## Activity
Scan the data. Collect each line that contains the word "cycle".

(Beginning of Material for this exercise)

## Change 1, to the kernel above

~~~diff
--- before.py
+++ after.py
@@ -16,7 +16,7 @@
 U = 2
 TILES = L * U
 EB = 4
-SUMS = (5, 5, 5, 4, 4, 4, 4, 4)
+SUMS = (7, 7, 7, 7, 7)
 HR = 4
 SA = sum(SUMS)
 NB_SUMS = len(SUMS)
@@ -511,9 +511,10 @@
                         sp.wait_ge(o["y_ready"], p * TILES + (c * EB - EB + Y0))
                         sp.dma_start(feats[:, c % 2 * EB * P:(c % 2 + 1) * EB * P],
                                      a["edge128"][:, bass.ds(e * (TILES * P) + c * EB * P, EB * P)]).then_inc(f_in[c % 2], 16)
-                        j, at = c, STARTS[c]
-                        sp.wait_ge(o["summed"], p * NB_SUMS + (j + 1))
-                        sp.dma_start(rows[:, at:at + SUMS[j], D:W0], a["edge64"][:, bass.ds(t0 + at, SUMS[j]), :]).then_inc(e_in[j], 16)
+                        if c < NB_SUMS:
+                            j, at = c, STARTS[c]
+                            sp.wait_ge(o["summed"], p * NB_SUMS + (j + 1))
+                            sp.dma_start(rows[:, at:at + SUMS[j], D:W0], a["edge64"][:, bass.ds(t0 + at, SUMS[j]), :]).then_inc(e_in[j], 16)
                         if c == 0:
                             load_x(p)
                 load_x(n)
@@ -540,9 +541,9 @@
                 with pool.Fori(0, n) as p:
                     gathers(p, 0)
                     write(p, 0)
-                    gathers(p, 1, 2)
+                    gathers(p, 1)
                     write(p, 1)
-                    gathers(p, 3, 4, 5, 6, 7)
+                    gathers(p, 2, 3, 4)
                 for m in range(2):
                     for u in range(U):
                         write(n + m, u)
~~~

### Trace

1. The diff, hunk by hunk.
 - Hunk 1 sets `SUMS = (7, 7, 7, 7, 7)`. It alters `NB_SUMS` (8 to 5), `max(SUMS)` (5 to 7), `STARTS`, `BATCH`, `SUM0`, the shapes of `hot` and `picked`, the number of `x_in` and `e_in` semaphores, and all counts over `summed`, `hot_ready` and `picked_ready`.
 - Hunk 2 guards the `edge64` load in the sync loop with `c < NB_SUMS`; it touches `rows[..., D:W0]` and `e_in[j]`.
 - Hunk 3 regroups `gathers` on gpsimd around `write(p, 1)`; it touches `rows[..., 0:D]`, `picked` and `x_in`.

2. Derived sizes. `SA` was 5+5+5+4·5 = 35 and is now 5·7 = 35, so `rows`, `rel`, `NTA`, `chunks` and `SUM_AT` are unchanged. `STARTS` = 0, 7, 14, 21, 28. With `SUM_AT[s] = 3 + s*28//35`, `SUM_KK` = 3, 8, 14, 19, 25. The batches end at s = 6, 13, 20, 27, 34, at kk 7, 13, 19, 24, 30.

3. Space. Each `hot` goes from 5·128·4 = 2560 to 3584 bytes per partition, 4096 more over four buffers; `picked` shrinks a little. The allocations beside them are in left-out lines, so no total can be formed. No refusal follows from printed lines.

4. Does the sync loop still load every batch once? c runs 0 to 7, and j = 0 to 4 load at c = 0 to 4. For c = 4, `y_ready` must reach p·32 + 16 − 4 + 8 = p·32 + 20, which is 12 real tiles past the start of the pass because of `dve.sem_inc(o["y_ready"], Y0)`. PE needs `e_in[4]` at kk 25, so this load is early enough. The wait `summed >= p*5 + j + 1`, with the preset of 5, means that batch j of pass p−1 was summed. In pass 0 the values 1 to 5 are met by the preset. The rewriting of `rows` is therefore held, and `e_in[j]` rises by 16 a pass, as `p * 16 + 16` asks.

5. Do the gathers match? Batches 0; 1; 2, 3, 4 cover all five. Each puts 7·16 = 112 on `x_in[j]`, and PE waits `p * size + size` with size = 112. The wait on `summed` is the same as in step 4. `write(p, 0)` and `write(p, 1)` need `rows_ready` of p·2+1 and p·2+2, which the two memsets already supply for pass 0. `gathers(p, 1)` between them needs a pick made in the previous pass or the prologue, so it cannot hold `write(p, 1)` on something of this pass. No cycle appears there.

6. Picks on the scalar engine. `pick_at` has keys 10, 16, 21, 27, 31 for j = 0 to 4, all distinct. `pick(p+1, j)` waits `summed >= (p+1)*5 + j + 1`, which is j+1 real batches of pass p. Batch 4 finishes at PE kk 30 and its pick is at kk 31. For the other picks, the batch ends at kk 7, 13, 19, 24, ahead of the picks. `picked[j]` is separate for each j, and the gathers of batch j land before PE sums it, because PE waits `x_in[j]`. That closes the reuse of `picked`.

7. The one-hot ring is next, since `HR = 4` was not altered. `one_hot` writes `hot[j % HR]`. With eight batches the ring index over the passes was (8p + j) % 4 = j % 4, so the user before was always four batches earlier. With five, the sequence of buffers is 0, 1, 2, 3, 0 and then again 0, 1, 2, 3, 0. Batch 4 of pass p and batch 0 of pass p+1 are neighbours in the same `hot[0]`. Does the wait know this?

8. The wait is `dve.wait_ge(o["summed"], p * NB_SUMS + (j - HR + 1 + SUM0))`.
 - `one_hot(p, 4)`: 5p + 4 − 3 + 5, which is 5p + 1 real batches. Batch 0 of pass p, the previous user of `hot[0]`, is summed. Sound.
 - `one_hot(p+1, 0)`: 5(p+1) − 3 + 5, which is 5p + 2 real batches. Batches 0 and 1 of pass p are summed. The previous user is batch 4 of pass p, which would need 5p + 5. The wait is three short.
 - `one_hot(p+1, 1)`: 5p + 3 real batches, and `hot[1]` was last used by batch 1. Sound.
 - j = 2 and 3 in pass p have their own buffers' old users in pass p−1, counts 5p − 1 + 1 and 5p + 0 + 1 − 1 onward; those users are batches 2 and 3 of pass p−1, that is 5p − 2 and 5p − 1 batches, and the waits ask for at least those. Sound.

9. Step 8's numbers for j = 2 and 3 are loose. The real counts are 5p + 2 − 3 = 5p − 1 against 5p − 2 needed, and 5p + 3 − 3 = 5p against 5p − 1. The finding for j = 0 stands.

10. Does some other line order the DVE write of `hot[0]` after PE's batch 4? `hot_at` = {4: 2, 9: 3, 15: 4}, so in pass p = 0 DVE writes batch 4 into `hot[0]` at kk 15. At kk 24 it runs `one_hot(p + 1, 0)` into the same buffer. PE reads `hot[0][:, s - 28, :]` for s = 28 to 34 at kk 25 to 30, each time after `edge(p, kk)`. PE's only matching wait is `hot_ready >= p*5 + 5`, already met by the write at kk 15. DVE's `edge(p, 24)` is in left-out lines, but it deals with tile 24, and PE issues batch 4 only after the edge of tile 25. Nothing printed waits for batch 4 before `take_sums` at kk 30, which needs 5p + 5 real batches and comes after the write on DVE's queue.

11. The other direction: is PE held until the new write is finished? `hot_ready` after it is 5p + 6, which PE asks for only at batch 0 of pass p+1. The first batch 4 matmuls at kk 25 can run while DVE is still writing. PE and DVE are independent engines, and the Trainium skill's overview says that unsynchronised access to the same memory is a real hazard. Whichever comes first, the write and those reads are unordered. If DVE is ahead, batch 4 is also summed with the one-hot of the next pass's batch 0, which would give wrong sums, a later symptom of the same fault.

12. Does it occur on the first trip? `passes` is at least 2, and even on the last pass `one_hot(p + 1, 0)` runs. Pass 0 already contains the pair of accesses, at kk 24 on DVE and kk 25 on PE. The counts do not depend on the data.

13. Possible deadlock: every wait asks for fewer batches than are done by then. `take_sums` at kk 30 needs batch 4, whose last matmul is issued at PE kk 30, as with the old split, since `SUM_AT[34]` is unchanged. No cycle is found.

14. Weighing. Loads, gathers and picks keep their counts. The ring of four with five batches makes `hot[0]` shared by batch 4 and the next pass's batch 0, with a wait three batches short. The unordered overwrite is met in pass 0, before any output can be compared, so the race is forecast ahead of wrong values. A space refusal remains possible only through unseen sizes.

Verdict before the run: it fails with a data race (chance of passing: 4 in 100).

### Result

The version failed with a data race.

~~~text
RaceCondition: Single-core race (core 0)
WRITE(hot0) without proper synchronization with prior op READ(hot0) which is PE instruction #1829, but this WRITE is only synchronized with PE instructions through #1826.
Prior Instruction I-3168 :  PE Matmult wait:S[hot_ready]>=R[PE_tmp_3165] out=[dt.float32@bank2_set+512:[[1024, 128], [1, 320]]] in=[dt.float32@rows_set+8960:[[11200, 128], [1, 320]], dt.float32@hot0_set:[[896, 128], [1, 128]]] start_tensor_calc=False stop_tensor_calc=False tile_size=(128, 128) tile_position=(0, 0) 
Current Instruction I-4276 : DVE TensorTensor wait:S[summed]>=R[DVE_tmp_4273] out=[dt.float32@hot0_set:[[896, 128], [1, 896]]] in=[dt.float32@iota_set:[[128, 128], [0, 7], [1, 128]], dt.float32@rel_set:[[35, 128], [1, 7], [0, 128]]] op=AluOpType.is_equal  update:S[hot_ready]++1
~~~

(End of Material for this exercise)
(Beginning of Material for this exercise)

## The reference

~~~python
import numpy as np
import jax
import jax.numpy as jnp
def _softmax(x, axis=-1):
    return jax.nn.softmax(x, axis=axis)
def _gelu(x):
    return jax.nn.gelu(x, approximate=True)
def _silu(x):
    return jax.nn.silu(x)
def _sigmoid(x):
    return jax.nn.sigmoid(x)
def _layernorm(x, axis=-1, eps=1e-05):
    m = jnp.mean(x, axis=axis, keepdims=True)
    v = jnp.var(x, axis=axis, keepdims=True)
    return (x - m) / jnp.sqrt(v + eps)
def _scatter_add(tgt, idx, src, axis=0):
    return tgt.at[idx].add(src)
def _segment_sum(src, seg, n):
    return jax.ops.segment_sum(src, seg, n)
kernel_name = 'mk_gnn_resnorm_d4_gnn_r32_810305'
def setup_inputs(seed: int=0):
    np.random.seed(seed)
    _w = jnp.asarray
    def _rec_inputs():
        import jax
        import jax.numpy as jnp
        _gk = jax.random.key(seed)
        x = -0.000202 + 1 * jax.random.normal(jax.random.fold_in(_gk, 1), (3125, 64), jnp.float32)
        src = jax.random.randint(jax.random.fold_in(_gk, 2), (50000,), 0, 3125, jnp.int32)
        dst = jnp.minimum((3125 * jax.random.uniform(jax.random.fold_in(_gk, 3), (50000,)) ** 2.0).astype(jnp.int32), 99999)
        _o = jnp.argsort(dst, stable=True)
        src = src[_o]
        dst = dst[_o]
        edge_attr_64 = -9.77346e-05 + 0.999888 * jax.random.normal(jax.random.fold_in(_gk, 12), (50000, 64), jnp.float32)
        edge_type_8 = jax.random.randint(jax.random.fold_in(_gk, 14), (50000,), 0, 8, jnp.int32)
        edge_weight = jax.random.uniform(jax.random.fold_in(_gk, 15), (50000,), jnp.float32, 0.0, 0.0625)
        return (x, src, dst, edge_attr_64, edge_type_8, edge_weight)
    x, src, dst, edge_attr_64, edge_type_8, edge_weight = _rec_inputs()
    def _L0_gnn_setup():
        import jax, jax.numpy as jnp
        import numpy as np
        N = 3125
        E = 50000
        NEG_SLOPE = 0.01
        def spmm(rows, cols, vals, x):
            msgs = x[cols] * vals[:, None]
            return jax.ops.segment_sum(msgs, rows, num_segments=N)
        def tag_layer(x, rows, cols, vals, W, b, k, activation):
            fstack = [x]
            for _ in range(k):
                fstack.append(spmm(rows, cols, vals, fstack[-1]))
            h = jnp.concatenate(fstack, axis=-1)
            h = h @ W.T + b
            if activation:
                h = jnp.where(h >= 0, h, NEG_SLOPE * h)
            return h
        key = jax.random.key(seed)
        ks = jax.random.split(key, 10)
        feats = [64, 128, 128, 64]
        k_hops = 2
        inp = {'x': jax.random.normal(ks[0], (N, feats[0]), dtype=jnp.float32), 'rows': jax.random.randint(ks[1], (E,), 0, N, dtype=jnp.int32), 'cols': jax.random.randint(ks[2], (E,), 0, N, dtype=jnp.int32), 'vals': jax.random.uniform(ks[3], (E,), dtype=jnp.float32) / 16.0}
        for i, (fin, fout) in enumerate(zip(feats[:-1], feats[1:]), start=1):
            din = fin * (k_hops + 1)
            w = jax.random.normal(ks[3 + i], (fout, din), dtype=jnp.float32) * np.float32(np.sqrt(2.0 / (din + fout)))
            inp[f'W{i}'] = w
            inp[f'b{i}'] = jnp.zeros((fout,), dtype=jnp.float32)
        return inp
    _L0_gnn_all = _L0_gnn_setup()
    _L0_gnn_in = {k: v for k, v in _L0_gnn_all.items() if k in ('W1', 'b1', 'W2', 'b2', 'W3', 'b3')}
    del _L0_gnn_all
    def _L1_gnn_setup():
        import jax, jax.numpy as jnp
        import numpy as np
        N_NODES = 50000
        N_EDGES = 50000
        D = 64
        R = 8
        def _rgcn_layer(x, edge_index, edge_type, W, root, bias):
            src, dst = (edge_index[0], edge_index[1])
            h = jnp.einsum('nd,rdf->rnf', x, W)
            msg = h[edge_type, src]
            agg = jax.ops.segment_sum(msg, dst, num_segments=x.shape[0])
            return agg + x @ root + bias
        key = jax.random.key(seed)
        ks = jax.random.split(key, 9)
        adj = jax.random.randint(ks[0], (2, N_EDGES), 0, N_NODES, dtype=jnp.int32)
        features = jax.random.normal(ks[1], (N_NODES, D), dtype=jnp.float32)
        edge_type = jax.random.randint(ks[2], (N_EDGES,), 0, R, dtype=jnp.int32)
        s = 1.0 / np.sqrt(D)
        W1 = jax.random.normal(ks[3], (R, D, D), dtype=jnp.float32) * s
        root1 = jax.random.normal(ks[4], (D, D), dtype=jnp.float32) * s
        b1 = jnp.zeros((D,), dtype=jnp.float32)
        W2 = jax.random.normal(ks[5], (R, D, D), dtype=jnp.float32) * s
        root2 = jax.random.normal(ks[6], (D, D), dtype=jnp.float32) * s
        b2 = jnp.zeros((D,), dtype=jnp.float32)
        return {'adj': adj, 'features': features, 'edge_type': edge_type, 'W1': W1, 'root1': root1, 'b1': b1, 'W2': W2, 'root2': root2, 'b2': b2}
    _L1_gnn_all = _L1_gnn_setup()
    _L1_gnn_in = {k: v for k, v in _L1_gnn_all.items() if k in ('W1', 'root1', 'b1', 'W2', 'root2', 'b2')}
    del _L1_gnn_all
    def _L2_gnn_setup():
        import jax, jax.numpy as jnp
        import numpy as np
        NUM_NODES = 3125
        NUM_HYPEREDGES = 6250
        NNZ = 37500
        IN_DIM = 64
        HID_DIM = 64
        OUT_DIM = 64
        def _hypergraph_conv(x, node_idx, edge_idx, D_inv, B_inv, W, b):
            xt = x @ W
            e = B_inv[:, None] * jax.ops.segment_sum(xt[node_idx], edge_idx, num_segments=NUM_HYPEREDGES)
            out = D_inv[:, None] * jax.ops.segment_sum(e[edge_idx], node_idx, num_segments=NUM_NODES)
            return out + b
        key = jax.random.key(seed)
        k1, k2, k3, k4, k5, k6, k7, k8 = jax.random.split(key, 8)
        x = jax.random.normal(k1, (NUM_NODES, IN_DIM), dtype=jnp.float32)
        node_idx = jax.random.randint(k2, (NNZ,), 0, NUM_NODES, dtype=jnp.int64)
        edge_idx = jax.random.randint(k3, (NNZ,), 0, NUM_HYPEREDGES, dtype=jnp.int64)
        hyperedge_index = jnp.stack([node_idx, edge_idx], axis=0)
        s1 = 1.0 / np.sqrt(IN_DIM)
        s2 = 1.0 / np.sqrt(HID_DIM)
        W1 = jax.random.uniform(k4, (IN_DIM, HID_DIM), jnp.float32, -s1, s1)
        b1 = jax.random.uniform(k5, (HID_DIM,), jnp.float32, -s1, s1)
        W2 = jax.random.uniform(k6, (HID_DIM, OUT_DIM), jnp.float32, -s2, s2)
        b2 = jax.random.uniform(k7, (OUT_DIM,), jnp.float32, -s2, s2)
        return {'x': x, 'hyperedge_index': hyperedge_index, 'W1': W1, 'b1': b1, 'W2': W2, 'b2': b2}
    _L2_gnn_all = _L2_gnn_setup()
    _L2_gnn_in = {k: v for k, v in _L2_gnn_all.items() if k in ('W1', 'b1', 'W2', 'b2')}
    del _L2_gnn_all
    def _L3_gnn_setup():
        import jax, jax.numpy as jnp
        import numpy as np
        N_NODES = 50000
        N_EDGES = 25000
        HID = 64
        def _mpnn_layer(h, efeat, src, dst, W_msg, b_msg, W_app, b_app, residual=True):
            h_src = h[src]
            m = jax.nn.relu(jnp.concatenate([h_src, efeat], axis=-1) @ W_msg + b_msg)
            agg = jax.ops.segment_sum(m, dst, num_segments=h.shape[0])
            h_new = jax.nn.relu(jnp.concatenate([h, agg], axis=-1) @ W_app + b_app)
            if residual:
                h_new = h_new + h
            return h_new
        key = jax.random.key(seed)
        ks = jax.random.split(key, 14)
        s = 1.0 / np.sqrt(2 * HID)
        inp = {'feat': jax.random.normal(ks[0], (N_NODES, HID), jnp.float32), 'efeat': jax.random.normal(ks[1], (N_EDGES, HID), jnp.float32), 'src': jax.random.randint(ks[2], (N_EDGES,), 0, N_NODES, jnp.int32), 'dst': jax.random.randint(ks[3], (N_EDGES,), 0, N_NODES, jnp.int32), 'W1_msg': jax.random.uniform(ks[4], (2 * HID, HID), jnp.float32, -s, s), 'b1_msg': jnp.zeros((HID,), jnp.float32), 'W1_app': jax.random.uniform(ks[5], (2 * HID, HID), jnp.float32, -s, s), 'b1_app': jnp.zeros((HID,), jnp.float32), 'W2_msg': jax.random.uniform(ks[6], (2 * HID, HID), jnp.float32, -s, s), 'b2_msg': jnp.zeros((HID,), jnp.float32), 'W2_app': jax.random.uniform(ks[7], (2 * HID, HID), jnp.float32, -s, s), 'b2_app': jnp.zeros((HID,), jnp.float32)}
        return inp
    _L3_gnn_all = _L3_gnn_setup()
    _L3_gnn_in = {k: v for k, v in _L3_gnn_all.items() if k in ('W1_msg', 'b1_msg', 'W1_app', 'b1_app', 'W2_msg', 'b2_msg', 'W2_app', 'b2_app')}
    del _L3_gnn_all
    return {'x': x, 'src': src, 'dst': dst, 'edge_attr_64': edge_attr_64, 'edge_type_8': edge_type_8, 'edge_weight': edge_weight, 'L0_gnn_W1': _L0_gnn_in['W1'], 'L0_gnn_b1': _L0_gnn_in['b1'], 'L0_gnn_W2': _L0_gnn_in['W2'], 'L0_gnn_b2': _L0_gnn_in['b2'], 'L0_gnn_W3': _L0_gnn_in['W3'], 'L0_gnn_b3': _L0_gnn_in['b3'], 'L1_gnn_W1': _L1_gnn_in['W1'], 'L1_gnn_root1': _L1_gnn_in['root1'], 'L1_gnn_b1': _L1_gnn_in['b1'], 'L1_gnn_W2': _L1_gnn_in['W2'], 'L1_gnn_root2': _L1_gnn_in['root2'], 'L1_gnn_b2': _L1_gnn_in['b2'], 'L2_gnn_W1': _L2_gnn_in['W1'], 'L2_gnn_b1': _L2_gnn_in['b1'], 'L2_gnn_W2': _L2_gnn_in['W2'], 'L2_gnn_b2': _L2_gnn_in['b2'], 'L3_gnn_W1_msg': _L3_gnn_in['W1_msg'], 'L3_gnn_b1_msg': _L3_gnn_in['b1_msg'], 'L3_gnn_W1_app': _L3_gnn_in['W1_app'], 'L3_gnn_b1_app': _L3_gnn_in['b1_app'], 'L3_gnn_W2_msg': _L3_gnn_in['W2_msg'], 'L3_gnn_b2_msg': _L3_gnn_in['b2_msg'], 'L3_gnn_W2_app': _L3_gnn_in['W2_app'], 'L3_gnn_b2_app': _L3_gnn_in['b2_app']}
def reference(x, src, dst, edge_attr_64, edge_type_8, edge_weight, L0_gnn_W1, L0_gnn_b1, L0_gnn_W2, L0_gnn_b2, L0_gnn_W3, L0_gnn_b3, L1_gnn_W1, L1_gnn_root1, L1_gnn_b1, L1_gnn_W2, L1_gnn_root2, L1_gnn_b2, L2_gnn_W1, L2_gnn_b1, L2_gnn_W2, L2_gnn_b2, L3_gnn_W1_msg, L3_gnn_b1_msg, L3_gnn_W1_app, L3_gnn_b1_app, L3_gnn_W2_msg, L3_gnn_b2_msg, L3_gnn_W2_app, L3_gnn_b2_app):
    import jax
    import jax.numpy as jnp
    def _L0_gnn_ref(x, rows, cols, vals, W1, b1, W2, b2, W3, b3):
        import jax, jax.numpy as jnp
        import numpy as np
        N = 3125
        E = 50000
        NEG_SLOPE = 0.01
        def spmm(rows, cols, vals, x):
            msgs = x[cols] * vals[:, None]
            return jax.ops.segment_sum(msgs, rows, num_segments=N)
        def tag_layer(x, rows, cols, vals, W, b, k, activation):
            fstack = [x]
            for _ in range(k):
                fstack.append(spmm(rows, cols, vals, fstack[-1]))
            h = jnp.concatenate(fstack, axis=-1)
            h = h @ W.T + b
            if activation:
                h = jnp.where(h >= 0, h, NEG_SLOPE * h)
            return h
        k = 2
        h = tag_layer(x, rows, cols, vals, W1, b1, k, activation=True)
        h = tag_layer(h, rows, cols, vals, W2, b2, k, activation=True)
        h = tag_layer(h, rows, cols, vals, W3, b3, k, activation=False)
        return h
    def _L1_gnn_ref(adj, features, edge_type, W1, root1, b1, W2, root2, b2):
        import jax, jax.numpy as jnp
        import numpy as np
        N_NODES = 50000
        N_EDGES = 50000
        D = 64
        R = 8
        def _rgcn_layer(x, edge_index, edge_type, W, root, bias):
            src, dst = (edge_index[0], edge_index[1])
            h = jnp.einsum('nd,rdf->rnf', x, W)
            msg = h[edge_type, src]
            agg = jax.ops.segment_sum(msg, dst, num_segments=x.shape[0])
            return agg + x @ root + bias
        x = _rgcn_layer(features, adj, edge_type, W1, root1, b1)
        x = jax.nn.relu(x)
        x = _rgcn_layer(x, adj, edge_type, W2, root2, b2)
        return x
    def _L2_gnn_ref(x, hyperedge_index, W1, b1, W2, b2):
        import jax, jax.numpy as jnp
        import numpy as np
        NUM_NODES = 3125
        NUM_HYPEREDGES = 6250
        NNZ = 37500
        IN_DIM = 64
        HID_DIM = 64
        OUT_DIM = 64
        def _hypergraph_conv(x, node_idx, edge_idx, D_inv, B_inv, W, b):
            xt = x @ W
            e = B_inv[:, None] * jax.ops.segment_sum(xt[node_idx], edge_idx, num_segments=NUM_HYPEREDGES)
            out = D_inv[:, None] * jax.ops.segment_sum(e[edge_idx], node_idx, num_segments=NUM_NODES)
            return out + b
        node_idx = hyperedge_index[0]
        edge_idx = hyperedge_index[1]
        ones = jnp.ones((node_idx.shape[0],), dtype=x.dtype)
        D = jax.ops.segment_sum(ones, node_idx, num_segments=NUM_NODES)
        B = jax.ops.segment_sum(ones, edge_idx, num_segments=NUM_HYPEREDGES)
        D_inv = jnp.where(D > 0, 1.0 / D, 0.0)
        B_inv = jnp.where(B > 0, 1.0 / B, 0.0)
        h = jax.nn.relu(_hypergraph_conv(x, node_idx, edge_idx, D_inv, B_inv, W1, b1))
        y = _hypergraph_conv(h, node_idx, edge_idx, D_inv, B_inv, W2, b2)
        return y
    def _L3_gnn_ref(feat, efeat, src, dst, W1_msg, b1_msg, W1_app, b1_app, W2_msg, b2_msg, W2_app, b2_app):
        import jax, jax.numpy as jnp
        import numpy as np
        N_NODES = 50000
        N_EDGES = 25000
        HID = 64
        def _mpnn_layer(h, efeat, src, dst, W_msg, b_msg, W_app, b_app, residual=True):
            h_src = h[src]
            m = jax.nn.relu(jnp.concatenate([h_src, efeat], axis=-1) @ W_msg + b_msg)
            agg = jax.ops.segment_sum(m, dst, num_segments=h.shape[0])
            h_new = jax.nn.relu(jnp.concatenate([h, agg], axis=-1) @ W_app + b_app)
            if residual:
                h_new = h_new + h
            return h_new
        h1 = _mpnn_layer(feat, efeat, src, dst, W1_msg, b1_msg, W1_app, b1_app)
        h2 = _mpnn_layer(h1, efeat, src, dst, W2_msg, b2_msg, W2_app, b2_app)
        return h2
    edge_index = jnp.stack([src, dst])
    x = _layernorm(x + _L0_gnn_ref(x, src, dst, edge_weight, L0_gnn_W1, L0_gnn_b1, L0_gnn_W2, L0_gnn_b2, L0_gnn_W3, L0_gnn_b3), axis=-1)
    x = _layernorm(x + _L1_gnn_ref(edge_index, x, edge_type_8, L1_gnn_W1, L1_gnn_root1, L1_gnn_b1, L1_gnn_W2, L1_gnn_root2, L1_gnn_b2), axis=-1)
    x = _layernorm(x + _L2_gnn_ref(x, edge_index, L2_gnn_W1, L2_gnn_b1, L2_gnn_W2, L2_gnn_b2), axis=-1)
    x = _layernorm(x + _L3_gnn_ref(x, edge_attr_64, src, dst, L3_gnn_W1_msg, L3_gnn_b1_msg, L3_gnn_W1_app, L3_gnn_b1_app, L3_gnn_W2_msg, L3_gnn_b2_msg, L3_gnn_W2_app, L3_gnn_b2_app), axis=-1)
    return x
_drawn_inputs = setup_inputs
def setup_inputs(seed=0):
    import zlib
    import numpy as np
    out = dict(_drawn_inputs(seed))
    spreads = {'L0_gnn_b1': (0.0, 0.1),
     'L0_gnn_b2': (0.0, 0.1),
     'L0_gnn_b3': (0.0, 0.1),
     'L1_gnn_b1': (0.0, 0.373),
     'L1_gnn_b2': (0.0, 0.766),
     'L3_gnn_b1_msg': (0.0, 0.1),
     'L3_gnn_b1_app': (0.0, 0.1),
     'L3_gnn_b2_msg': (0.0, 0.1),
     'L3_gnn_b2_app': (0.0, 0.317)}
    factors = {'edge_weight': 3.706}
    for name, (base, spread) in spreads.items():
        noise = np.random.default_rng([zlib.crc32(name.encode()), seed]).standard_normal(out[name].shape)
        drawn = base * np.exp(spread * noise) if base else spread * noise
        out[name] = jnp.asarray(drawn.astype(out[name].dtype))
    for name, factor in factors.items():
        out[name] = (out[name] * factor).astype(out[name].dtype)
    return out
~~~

(End of Material for this exercise)

## Task result
5. Do the gathers match? Batches 0; 1; 2, 3, 4 cover all five. Each puts 7·16 = 112 on `x_in[j]`, and PE waits `p * size + size` with size = 112. The wait on `summed` is the same as in step 4. `write(p, 0)` and `write(p, 1)` need `rows_ready` of p·2+1 and p·2+2, which the two memsets already supply for pass 0. `gathers(p, 1)` between them needs a pick made in the previous pass or the prologue, so it cannot hold `write(p, 1)` on something of this pass. No cycle appears there.
13. Possible deadlock: every wait asks for fewer batches than are done by then. `take_sums` at kk 30 needs batch 4, whose last matmul is issued at PE kk 30, as with the old split, since `SUM_AT[34]` is unchanged. No cycle is found.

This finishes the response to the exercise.